Bardo (Note: A version of "Bartholomew," variously spelled Barto, Bartho, Bardon, Bardeo, Bardus, Pardo, Partho, Barcho, Brado, Bartholomaeus.) (c. 980 – 10/11 June 1051) was the Archbishop of Mainz from 1031 until 1051, the Abbot of Werden from 1030 until 1031, and the Abbot of Hersfeld in 1031.

Bardo was born in Oppershofen in the Wetterau. He was educated and trained at the Abbey of Fulda, where he was selected to be the deacon and provost of Neuenberg in 1018. Towards the end of March in 1029 the Emperor Conrad visited Fulda, who appointed him in the following year the Abbot of Werden. He was said to have taken special attention to the obedience of the monks and quality of their service, and he established a hospitality and care service for those injured in war. In early in 1031 Bardo was transferred to become the abbot of Hersfeld, and by May 30 was again transferred to become the Archbishop of Mainz following the death of Aribo.

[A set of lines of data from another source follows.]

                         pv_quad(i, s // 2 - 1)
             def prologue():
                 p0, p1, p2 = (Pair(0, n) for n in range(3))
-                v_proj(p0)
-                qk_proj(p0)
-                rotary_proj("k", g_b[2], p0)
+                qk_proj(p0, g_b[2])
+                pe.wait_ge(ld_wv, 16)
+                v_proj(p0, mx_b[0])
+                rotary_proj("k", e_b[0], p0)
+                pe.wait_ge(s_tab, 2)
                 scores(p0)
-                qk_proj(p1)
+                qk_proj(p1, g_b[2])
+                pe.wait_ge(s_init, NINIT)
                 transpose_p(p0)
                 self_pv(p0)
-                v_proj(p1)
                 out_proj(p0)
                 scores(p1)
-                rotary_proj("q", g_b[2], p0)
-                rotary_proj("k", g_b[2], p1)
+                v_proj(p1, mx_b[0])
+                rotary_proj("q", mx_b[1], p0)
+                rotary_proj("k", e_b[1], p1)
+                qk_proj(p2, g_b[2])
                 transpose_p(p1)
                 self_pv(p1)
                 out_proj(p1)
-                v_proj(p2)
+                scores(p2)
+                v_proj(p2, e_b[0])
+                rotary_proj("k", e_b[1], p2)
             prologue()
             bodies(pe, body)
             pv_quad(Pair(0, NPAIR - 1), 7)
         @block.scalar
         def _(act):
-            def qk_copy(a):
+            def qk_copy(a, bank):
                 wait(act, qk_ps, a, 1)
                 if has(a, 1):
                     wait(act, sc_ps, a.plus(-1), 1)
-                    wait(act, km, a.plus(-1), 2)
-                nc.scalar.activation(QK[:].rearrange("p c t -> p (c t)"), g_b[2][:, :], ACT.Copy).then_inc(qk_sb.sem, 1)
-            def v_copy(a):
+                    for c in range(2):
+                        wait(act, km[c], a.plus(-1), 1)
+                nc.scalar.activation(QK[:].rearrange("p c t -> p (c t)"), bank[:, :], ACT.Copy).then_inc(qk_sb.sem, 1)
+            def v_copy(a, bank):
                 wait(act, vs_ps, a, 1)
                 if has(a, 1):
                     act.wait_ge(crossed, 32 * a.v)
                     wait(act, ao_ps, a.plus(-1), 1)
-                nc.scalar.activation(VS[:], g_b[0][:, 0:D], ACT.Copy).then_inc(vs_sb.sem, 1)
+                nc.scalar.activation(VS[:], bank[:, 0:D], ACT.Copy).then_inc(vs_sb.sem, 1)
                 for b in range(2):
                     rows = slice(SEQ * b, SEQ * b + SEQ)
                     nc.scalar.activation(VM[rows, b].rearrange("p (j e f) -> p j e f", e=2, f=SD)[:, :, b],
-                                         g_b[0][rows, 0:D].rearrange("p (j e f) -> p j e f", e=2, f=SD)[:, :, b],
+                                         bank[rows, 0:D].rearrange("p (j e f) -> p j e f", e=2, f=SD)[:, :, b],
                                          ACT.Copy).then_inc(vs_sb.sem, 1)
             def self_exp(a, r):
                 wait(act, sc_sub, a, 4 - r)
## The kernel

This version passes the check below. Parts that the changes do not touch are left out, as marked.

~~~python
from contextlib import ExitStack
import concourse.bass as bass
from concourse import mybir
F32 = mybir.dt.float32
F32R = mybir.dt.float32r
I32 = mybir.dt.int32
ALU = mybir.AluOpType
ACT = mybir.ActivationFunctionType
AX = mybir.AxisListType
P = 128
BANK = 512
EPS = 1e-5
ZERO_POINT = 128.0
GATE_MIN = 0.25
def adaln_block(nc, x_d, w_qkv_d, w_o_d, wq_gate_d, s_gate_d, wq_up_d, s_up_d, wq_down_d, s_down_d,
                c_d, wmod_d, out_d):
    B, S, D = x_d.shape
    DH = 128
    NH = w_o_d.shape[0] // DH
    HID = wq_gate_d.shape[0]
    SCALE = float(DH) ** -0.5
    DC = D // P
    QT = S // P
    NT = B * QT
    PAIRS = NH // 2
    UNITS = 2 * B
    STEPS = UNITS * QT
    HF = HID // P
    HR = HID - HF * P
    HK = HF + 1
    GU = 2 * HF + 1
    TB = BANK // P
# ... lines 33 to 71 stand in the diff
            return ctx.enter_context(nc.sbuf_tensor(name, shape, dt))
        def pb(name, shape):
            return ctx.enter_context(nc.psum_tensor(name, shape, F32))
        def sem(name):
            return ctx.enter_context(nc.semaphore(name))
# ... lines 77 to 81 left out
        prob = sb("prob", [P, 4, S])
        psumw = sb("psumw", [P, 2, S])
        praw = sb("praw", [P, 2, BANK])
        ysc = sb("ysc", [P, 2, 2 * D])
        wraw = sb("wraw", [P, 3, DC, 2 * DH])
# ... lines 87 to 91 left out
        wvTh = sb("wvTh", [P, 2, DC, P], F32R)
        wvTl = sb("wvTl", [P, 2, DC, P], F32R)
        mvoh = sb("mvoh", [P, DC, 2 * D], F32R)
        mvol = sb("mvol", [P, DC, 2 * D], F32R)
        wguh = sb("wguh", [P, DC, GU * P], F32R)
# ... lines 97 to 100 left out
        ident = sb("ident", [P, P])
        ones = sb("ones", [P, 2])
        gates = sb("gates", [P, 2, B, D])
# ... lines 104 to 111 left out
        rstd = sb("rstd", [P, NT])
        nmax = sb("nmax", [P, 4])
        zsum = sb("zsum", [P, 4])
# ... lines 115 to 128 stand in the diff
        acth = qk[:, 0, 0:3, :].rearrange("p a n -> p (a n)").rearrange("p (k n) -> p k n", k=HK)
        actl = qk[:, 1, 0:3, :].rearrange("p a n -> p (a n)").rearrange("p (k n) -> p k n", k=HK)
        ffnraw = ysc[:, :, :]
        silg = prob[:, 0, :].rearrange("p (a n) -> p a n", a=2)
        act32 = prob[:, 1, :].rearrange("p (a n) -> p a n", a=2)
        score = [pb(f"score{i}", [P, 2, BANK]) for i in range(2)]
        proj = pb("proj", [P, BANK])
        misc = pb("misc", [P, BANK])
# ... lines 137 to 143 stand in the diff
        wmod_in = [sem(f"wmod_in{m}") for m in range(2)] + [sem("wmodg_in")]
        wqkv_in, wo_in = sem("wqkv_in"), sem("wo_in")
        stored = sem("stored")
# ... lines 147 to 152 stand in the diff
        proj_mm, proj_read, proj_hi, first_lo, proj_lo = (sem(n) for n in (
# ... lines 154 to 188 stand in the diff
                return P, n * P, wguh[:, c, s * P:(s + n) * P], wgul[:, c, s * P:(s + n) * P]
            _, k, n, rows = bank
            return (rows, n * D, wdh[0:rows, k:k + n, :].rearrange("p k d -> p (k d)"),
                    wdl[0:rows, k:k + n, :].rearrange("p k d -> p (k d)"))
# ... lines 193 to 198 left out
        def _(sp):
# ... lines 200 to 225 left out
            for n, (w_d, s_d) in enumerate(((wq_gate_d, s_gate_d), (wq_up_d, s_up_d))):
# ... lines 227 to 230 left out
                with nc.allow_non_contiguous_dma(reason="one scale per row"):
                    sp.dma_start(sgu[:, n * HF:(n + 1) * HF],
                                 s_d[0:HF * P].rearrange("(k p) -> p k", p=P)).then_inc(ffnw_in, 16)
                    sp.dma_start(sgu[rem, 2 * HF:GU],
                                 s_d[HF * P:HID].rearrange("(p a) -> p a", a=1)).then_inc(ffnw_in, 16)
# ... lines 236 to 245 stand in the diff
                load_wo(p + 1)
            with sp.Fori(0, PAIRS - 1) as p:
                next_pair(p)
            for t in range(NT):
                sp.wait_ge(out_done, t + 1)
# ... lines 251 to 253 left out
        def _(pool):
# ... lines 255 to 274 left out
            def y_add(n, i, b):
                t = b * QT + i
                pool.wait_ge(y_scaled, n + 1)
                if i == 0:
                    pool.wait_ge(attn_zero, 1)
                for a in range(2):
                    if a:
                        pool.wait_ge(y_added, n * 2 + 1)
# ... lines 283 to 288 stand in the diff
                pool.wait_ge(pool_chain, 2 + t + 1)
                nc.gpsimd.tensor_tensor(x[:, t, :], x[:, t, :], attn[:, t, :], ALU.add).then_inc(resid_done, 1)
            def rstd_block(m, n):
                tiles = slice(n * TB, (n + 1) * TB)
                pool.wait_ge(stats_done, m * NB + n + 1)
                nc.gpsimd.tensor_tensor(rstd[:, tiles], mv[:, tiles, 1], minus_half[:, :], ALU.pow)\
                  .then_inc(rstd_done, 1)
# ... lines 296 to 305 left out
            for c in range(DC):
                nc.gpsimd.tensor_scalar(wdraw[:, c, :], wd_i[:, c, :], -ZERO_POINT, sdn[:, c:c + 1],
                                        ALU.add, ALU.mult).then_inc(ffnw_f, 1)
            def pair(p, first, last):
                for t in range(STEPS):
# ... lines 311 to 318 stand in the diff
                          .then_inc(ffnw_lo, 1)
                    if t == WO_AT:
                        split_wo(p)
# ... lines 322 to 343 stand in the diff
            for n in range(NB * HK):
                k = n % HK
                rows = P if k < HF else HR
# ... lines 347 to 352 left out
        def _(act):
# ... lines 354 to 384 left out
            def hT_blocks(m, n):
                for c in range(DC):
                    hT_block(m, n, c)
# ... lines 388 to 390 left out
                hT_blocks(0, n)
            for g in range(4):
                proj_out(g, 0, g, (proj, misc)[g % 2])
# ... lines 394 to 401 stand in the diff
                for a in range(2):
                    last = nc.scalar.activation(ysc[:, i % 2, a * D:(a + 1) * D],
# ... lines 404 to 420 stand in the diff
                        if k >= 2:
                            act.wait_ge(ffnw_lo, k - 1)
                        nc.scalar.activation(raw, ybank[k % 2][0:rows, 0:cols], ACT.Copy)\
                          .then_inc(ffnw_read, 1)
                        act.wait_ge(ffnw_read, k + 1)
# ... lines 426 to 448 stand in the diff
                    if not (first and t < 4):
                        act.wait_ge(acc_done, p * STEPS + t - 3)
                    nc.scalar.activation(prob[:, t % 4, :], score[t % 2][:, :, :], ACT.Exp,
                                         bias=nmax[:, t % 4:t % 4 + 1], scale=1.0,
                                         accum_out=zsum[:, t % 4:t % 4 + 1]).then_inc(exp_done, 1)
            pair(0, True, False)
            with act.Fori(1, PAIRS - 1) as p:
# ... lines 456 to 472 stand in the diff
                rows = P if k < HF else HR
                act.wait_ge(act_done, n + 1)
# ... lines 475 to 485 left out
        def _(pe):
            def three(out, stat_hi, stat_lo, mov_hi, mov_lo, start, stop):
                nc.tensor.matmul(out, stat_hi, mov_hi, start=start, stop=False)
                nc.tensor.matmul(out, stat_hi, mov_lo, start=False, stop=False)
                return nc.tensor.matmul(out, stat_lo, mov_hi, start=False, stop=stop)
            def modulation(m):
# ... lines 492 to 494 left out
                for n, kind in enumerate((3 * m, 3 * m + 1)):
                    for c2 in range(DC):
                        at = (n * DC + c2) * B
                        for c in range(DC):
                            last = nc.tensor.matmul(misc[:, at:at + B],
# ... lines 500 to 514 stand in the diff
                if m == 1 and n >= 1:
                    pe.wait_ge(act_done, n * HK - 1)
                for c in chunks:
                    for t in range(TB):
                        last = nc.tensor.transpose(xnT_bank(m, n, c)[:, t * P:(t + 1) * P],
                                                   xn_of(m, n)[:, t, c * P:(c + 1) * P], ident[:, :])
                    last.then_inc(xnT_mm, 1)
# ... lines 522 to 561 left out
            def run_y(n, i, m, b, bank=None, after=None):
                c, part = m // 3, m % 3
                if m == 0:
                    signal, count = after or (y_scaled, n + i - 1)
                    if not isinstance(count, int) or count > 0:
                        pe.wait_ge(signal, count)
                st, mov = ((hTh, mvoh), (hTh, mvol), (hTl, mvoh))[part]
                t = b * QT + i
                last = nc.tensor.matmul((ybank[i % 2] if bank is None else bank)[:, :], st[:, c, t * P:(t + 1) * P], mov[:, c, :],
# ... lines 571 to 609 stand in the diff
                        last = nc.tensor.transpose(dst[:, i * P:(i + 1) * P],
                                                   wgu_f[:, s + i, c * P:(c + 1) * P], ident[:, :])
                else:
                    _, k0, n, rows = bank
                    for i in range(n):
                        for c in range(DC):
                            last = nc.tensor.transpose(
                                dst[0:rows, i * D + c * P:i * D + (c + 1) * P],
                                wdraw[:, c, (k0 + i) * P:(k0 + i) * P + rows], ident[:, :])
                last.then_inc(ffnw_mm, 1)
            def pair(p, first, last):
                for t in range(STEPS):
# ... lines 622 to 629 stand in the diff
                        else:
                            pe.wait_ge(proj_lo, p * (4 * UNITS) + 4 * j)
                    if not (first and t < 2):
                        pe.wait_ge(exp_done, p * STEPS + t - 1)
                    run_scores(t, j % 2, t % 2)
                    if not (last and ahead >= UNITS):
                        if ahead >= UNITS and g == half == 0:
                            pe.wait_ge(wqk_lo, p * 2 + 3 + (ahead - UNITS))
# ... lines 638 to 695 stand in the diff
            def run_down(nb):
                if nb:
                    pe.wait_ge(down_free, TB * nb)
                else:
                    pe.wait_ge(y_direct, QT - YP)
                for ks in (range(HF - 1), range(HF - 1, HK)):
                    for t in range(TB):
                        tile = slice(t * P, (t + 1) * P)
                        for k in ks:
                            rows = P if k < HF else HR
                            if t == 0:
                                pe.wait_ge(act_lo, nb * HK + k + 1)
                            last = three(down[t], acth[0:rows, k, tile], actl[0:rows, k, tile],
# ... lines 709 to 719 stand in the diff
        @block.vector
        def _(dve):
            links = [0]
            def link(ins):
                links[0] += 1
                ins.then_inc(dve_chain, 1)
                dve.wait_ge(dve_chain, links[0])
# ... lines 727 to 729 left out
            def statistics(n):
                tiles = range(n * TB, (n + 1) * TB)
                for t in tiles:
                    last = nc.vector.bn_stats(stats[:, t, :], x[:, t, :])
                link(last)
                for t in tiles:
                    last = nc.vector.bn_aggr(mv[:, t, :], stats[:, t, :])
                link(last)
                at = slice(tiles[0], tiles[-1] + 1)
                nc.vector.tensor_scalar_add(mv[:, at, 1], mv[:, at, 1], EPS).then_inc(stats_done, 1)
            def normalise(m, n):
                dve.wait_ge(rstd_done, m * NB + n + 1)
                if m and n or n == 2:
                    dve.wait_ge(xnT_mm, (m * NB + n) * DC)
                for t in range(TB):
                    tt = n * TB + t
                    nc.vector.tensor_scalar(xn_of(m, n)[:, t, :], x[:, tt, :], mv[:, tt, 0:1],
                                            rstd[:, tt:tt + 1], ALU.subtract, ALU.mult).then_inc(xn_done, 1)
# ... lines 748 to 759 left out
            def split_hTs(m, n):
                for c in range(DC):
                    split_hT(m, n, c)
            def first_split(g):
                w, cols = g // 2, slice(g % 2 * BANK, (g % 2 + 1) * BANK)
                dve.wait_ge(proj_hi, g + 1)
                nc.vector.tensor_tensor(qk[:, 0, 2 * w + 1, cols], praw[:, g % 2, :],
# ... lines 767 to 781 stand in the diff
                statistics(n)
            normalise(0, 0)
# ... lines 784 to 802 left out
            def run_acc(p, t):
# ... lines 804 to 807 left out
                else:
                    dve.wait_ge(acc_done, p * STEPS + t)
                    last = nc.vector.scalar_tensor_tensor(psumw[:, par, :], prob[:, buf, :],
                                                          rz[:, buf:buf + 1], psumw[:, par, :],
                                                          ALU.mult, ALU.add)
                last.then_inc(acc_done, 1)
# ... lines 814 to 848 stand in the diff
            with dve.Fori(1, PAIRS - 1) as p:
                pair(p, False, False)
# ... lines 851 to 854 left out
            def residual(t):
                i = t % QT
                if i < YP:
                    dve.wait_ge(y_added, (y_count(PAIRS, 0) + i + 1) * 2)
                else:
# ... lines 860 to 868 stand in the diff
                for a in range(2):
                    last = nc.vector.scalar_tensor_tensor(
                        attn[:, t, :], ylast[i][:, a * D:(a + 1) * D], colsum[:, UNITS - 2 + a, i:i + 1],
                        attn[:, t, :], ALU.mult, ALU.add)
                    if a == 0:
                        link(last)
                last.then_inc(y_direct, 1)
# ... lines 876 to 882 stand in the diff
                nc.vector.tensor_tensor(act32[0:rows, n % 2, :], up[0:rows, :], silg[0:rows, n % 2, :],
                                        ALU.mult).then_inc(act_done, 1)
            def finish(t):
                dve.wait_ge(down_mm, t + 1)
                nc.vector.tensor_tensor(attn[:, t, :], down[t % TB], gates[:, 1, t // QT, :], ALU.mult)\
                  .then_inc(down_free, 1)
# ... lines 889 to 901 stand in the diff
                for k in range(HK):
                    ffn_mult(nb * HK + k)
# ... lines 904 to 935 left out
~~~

As archbishop, Bardo is said to have spent much of his time in the company of the Salian Emperors. He completed the Mainz Cathedral in 1037. In 1041 he accompanied King Henry the Black on campaign against Bohemia. He consecrated the churches and chapels in the vacant sees of Germany, and he presided over the Synod of Mainz in 1049 in the presence of Henry which denounced simony and priest marriage. Bardo and Henry met again in May 1051 in Paderborn. On the return to Mainz he fell ill and died at modern Oberdorla, and was buried in Mainz Cathedral. He is venerated as a saint in Mainz, feastday June 10.

Bardo is venerated as a saint in the Roman Catholic Church and Eastern Orthodox Church.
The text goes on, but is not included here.